On March 26, the Association of Property and Casualty Insurance estimated that business-closure losses for employers with fewer than 100 workers would total $220 billion to $383 billion per month. Then on April 6, those numbers were updated to $255 billion to $431 billion. (Note: these projections are ALL losses, not just those suffered by businesses that had purchased business-interruption coverage. Still, those are huge numbers, and more than the insurance industry could possibly absorb.

As North Carolina Insurance Commissioner Mike Causey said in his April 17 letter, “Standard business interruption policies are not designed to provide coverage for viruses, diseases, or pandemic-related losses because of the magnitude of the potential losses,” Causey said.

Causey went on, “Insurability requires that loss events are due to chance and that potential losses are not too heavily concentrated or catastrophic. This is not possible if everyone in the risk pool is subject to the same loss at the same time.”

Legislative Response To Denied COVID Claims

Legislators are scrambling to transfer businesses losses to insurers, even if they have to essentially re-draft existing insurance contracts.  Mike Thompson (D-CA) and eight Democratic co-sponsors have introduced House Resolution 6494, which would require insurance companies to offer interruption insurance for any viral pandemic.  It also appears from the language on its face that coverage exclusions in existing policies for business interruptions caused by viral pandemic, including our current COVID-19 pandemic, would be rendered void.

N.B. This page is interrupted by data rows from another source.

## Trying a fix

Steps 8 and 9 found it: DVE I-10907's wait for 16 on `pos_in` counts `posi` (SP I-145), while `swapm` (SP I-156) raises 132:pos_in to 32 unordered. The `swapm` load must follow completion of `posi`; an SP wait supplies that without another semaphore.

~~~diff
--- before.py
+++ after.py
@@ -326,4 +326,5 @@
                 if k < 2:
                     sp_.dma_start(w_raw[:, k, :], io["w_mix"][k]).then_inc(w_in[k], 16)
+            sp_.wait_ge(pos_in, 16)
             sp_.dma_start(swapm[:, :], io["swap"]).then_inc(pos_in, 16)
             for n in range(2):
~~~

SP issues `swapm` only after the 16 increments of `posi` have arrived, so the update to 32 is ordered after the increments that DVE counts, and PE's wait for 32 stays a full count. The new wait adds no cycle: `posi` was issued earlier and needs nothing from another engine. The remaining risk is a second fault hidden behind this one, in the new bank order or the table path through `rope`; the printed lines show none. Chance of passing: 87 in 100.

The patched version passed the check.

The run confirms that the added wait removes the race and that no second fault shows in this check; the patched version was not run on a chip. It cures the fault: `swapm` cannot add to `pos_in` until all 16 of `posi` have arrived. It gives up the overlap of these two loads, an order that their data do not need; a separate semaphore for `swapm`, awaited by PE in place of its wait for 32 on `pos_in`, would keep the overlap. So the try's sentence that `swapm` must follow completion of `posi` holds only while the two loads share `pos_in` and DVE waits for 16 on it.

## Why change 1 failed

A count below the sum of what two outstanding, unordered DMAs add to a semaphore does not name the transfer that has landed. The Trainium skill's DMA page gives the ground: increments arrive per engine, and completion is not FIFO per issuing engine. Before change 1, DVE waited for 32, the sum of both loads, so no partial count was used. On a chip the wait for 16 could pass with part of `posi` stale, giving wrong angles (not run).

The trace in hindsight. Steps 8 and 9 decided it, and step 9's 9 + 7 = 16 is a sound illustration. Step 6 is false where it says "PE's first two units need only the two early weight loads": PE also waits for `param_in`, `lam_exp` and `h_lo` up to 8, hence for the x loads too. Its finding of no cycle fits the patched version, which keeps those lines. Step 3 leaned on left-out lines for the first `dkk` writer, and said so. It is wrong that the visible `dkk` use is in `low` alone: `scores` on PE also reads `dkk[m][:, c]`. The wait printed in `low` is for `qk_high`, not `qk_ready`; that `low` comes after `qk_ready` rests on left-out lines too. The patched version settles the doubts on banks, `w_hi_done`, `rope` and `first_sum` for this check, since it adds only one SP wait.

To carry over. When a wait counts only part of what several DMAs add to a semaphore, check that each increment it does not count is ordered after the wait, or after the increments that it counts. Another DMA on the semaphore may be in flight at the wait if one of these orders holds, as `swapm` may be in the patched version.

While this partisan effort from California might win applause from the sponsors’ constituents, it’s doubtful that the courts would support this unilateral attempt to rewrite existing contracts.  This House Resolution appears more grandstanding than a serious attempt at legislating since it’s almost certain to fail.

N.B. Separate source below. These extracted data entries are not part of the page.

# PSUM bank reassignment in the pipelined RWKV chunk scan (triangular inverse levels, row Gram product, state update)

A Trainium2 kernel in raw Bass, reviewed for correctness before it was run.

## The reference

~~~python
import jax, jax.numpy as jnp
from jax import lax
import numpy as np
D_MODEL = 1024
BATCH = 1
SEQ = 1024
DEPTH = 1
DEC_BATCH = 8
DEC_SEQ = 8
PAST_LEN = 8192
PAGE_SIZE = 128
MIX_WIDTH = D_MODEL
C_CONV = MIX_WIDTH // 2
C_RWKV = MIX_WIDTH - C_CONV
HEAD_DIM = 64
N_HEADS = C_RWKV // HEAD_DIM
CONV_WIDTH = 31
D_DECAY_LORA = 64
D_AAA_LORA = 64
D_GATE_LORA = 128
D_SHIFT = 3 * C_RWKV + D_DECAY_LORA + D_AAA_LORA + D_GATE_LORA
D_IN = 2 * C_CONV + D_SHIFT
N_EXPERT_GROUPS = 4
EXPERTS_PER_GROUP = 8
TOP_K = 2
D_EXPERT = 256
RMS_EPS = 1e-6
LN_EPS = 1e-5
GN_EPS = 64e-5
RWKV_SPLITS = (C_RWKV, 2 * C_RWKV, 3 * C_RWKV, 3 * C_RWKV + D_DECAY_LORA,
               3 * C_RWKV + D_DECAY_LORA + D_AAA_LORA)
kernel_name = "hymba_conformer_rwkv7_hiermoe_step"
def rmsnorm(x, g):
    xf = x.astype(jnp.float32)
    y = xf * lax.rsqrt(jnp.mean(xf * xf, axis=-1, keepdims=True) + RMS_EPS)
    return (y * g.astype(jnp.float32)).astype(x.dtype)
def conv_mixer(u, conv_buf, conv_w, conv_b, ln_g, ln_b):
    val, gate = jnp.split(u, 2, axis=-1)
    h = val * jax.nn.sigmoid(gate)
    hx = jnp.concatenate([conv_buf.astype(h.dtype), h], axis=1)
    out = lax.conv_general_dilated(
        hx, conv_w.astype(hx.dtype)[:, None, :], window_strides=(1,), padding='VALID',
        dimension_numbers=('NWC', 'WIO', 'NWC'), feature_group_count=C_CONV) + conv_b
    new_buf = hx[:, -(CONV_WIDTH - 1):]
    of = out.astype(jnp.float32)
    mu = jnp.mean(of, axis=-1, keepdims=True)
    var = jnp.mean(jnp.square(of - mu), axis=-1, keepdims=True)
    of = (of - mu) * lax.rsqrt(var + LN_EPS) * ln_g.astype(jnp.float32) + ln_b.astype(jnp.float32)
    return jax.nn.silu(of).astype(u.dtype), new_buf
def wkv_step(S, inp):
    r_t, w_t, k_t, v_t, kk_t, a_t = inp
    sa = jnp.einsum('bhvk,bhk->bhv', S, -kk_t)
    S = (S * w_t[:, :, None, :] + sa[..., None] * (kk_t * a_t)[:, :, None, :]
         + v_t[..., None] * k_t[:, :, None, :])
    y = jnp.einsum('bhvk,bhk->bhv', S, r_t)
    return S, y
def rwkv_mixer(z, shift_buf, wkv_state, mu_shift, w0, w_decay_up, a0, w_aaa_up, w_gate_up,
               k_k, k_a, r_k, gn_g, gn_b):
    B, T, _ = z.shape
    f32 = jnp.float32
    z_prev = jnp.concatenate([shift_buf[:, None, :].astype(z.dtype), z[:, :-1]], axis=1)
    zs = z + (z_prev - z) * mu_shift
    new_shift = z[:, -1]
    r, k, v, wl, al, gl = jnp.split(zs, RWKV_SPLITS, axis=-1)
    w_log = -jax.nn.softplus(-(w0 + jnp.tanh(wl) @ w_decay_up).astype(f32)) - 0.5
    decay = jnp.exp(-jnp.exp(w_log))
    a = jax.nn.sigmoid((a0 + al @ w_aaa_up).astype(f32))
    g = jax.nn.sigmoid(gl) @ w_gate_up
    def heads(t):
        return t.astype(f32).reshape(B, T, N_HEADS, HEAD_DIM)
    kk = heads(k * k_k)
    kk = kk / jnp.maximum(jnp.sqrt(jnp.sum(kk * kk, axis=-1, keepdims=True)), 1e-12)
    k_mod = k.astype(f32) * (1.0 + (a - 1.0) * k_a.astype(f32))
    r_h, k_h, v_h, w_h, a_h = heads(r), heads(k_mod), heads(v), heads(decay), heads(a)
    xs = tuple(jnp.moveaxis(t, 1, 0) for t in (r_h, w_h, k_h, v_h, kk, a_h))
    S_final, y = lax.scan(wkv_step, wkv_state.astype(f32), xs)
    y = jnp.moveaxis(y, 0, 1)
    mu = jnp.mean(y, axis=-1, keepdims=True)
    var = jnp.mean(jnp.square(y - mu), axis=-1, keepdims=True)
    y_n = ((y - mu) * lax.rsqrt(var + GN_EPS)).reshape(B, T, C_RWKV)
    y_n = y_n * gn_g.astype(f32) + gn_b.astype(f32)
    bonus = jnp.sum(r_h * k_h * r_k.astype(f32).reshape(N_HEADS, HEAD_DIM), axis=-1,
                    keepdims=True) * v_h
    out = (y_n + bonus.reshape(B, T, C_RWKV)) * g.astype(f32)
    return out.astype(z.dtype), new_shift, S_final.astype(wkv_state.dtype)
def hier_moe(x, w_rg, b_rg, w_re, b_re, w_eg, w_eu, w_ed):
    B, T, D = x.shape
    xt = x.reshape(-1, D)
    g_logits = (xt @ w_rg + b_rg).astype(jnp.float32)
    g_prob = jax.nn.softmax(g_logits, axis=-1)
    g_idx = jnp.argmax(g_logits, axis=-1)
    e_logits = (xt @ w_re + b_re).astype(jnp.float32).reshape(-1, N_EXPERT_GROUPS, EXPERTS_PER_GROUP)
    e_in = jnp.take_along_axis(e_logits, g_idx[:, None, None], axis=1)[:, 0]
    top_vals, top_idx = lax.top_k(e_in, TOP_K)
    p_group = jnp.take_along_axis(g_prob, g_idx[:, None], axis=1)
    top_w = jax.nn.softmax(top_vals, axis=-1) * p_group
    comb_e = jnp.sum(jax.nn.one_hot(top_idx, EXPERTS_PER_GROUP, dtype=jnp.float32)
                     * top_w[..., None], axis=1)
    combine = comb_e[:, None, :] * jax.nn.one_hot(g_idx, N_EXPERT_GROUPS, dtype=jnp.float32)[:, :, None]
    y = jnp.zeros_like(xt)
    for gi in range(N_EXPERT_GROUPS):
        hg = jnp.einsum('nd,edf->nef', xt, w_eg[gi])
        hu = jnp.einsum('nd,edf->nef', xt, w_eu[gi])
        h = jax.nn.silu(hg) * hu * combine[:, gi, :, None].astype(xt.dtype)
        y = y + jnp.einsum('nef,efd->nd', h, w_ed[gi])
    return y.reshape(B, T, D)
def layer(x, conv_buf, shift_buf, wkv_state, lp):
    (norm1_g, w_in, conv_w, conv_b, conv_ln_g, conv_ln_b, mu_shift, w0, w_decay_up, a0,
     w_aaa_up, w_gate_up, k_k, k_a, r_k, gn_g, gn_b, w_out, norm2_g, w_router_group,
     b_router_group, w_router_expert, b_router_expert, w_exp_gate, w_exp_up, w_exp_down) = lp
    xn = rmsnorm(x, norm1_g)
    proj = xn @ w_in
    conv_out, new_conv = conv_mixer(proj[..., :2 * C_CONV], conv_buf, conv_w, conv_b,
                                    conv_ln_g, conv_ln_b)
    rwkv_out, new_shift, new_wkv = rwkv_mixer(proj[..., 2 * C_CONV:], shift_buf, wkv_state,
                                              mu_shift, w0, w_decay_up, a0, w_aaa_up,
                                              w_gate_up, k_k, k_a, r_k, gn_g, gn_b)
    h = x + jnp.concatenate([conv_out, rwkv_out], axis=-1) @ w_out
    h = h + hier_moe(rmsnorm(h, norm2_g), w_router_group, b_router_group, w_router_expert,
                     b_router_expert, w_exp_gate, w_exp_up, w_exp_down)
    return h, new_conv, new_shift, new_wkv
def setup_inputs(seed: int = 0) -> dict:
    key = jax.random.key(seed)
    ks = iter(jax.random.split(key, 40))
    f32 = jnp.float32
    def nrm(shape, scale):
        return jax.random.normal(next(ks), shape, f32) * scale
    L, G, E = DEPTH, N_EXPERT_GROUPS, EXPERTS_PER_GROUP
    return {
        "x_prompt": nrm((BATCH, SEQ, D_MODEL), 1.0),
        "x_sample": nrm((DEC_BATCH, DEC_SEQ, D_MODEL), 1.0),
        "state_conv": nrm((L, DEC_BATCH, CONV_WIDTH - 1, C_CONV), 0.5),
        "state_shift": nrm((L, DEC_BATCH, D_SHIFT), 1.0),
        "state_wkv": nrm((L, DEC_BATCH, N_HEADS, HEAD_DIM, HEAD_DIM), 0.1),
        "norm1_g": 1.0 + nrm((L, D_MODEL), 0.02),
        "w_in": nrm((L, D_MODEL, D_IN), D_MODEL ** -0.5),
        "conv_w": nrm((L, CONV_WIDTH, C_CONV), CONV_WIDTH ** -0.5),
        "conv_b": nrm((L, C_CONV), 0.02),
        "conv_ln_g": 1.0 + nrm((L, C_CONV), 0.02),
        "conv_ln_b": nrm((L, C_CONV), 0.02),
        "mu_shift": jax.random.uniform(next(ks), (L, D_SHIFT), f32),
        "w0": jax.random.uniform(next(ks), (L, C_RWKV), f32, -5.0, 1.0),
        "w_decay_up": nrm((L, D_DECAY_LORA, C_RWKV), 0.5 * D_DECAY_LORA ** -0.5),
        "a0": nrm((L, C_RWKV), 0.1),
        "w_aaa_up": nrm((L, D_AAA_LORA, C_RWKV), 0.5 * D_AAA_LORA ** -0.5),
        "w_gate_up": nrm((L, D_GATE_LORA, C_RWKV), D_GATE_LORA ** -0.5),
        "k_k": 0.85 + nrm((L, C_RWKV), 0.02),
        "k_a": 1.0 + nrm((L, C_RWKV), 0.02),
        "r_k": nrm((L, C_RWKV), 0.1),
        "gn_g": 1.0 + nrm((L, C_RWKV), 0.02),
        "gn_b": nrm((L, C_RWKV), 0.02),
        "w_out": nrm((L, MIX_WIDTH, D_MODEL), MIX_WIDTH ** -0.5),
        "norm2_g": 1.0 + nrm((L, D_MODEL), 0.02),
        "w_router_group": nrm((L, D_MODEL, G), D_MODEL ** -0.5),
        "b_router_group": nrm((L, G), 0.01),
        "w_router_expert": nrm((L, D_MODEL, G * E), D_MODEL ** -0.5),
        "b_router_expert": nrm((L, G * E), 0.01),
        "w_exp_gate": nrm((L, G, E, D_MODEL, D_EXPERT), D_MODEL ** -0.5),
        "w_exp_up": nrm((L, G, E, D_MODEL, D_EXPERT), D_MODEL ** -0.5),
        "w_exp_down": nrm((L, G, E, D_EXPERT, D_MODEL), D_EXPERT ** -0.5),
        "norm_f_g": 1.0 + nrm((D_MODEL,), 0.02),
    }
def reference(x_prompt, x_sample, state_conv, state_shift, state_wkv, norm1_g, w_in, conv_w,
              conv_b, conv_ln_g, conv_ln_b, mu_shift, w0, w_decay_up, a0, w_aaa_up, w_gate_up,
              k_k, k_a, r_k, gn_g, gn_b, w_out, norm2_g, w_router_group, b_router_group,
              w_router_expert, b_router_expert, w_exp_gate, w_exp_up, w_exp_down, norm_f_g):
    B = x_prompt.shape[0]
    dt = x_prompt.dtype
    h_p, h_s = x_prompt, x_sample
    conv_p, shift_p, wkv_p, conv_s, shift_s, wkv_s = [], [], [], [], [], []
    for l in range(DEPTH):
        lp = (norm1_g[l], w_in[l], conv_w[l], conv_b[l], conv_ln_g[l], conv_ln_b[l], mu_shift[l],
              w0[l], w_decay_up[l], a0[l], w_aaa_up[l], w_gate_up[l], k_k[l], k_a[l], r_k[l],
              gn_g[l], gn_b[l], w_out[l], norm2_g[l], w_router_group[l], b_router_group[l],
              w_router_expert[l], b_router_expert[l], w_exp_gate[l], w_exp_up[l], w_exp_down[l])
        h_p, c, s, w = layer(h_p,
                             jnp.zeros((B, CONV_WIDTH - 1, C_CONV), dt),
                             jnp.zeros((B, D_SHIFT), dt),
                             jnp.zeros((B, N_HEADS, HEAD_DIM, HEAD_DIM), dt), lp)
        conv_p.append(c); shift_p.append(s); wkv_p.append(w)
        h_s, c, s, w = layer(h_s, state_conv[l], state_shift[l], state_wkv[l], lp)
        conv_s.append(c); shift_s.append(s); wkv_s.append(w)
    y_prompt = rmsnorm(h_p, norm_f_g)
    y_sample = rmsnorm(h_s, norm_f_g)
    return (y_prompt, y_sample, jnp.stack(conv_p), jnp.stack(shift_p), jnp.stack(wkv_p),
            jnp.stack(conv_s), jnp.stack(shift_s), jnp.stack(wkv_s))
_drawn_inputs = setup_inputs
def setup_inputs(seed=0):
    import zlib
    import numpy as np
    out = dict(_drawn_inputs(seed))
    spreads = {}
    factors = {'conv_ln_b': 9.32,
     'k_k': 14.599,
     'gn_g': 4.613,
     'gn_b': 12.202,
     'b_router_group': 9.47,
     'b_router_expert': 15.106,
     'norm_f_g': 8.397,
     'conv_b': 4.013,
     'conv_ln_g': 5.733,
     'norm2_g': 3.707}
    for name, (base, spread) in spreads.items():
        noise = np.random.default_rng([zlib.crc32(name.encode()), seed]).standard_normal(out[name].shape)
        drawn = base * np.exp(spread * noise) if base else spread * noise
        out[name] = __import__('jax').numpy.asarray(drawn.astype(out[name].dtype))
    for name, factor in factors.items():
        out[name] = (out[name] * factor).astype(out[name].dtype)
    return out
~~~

Representative Carolyn Maloney’s (D-NY) work-in-progress, a Pandemic Risk Insurance Act (“PRIA”), appears somewhat more likely to succeed.  This proposal would bring in the federal government to share risk on future business interruption policies, similar to our existing Terrorist Risk Insurance Act.  Some in the insurance industry have responded that paying all pandemic-related business interruption claims would wipe out reserves and preclude paying any other types of claims.

The future of this proposed legislation, and the growing number of lawsuits over denied claims, is uncertain.  For now, we wait to see the outcomes.  Meanwhile, the economic fallout from COVID-19 mounts and the cost of defending against these claims will only continue to rise.